Patriota y poeta, también dramaturgo, Francisco J. Pichardo, como siempre firmó, figura en el nutrido haz de escritores —buena parte de ellos poetas— que pudiéramos denominar de entre siglos y que merecen un recuerdo porque, en su momento, integraron el panorama intelectual cubano de las décadas iniciales del pasado siglo.
Más o menos contemporáneo de Julián del Casal (diez años mayor), de Dulce María Borrero y de René López (diez y ocho años menores, respectivamente), es Pichardo el menos recordado y, tal vez, el de una personalidad menos luminosa, aunque aún así se le tuviera en alta estima.
Nació el 13 de marzo de 1873 —150 años atrás— en Puerto Príncipe. Cursó los estudios en las Escuelas Pías de la ciudad natal y entre 1891 y 1898 publicó en la prensa camagüeyana, hasta graduarse de bachiller. Viajó a México en 1896 donde permaneció por más de un año y al regreso se incorporó a las fuerzas independentistas, junto a dos de sus hermanos.
Con la república siguió colaborando en la prensa, escribió piezas teatrales breves y por último se alejó de la literatura. De carácter retraído, no era de los concurrentes a las tertulias literarias donde lidiaban los poetas con sus versos inéditos ante un auditorio que les criticara o aplaudiera, y su único libro se publicó en 1908 con el título de Voces nómadas. Después, se afirma, y aunque vivió muchos más años, su producción poética resultó escasa y hasta su propia persona se diluyó entre sombras.

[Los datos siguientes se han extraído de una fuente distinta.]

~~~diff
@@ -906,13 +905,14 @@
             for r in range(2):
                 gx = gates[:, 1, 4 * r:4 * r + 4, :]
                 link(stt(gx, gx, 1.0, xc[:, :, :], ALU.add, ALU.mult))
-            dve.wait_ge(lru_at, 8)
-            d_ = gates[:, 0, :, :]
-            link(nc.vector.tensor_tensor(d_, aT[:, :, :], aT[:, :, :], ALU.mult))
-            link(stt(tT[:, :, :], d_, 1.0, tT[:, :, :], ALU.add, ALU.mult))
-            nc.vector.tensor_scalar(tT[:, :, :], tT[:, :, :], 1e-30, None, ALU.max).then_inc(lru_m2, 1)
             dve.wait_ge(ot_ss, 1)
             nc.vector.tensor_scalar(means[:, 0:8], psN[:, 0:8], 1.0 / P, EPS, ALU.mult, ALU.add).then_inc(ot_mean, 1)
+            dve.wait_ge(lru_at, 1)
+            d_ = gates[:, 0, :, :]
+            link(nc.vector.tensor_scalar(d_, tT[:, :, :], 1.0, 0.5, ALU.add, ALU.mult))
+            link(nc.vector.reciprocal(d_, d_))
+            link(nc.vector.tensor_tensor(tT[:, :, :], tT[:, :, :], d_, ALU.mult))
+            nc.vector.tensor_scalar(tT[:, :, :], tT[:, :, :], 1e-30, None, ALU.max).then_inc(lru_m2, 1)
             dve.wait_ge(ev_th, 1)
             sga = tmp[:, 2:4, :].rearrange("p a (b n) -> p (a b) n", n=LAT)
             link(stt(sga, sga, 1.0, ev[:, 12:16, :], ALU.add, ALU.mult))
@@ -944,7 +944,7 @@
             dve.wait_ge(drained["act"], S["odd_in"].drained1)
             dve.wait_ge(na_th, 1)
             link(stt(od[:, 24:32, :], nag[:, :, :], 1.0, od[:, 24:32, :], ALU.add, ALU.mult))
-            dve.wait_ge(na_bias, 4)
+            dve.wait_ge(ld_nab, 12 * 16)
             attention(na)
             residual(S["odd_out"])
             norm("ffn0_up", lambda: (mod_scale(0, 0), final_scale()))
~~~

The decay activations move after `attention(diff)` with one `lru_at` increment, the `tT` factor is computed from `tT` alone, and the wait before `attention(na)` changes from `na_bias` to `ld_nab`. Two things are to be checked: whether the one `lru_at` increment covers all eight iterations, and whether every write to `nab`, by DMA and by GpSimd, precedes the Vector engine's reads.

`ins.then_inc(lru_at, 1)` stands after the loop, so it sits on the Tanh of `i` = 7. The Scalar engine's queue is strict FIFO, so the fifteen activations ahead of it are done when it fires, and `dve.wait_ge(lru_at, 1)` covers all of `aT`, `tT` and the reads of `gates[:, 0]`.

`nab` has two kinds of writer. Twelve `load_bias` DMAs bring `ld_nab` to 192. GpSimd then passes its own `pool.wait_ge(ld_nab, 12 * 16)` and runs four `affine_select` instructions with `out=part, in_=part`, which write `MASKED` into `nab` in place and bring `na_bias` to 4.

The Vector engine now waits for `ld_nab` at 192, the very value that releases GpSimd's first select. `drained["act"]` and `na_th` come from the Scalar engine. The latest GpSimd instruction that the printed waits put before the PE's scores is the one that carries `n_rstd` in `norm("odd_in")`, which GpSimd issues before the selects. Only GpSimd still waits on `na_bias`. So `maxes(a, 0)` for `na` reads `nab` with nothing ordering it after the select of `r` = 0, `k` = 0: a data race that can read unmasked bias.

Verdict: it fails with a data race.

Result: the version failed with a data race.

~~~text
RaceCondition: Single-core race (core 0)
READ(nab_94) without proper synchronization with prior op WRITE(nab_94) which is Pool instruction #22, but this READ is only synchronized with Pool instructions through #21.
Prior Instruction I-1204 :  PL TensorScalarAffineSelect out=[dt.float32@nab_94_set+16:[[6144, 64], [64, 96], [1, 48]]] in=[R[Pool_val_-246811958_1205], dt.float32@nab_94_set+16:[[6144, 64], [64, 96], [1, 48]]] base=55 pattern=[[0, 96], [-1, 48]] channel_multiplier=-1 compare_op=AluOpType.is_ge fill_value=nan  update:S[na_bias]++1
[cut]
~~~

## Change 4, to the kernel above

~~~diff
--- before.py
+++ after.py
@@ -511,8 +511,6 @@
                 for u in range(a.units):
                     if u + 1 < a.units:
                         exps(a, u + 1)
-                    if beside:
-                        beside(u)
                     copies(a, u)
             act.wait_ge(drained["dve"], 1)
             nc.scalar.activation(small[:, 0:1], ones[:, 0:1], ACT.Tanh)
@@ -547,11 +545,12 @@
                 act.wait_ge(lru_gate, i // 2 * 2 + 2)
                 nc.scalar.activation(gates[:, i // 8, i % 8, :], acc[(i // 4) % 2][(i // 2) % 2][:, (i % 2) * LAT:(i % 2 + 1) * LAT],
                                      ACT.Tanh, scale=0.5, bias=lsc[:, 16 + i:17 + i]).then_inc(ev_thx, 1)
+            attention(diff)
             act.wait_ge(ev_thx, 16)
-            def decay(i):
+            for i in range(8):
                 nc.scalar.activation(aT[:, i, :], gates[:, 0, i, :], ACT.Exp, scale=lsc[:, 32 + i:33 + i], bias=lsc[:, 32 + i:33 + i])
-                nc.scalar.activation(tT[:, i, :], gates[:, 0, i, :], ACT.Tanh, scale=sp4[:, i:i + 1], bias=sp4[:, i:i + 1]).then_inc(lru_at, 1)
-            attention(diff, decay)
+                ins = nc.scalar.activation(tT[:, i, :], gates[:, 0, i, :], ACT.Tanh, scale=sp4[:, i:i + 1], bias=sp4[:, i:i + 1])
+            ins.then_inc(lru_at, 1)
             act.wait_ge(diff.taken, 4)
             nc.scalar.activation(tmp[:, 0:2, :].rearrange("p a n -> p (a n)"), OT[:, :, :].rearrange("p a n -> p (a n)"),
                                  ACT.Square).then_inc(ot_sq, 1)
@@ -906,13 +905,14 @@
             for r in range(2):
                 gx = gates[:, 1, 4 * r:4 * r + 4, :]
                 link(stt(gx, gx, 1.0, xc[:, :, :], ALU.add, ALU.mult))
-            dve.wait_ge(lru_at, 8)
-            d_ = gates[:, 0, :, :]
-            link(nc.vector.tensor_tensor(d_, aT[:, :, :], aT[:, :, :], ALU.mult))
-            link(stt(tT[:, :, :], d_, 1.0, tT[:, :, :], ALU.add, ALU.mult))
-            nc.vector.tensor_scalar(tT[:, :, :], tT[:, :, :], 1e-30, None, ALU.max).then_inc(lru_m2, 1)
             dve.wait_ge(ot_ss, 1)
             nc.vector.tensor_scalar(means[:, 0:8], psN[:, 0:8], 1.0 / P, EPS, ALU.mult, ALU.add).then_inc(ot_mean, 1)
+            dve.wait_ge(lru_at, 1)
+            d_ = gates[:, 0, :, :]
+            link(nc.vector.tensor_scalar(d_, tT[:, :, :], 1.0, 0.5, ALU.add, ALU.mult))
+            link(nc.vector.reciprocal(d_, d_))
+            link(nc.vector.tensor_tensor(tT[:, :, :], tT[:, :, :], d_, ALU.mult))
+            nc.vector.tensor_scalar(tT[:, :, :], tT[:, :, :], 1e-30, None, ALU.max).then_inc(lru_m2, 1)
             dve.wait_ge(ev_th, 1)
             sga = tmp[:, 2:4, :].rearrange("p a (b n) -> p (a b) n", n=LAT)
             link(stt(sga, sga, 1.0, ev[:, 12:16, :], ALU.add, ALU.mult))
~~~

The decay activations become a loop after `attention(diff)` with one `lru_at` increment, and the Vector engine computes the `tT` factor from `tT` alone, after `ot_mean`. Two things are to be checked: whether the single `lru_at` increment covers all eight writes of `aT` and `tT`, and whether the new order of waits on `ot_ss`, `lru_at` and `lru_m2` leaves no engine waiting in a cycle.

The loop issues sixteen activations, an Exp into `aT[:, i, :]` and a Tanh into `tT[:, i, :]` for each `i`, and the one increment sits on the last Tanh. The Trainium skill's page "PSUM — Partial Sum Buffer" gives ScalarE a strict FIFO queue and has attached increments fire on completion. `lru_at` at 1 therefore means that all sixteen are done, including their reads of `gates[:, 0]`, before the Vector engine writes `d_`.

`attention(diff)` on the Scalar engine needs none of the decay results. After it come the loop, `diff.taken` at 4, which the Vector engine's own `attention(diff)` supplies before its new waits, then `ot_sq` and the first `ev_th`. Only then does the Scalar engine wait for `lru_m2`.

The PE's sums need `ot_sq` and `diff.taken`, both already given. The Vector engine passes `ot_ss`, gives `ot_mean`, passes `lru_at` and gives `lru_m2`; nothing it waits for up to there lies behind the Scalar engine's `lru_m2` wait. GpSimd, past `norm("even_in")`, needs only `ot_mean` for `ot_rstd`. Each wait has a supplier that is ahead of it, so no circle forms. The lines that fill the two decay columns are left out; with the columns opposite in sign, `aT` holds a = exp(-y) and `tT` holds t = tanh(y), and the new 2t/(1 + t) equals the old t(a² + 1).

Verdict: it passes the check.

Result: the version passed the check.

Sin embargo, su cuerda, la de la poesía rimada, y dentro de ella la de los metros más usuales, pero también otros no tanto, no está carente de formas audaces, como señala el crítico Max Henríquez Ureña, quien nos invita a detenernos ante una muestra de su verso de dieciocho sílabas, en estrofas de cuatro y cinco versos que reflejan un cuidadoso dominio de la versificación y un trabajo extenuante y tormentoso de autoedición y limpieza.
Véase en «Confiteor»:
Yo, rimador de pensamientos tristes y de palabras mustias,
soñador de purezas cariñosas y de caricias puras,
constante enamorado del Destino, del Hado y la Fortuna,
confieso los delitos que en mi alma pecadora se ocultan
y a mí mismo, con hondas inquietudes, de mi falta me acuso.
Mea culpa algo masoquista, con otro poco de monje que se autoflagela y, tal vez, disfruta las sensaciones de la herida en la piel. Naturaleza compleja, se nos presenta, la del bardo. Aun cuando el tema hoy nos parezca un tanto altisonante, la labor del poeta revela el manejo de una métrica difícil que corre, además, el riesgo de conferir un ritmo no siempre bien recibido por el lector.
Los críticos consideran que cuando Pichardo se mueve dentro de la temática de la tierra natal, sus costumbres y realidades, el poeta alcanza un mayor grado de comunicación y sinceridad. Tampoco le son ajenos, en ocasiones, el dolor del campesino ni la dureza de la vida tierra adentro. La campiña tiene en él un acertado colorista que puede comprobarse en poemas como «La siesta», «Selva cubana», «Paz agreste» y «La carreta».
Y, además, puede encontrarse una válida preocupación social en segmentos de su obra. El soneto «Angelus» es ejemplo en algunos pasajes. Los dos últimos tercetos lo ilustran:
Yo no recojo el fruto jamás de mi faena,
siembro la piedra estéril en la infecunda arena,
y vacilante llevo sobre mis flacos hombros
la inexorable suerte que a tus designios plugo,
¡Señor, haz que no tenga que reducir a escombros
mi obra, y que los odios amarguen el mendrugo!
Otro segmento del quehacer de Francisco J. Pichardo es de tema en que abundan las alusiones mitológicas y en ellos se percibe la huella de José María de Heredia (el cubano-francés), pues el propio Pichardo tradujo al español «Los trofeos»y, tal parece, no logró deshacerse del influjo de aquel.
Murió en La Habana en 1941, a los 67 años y de entonces acá su nombre, cada vez más olvidado, duerme el sueño de los que el tiempo ha maltratado. Cubaliteraria, en su modesto homenaje, trata de descubrir el velo y saluda los 150 años del sufrido escritor.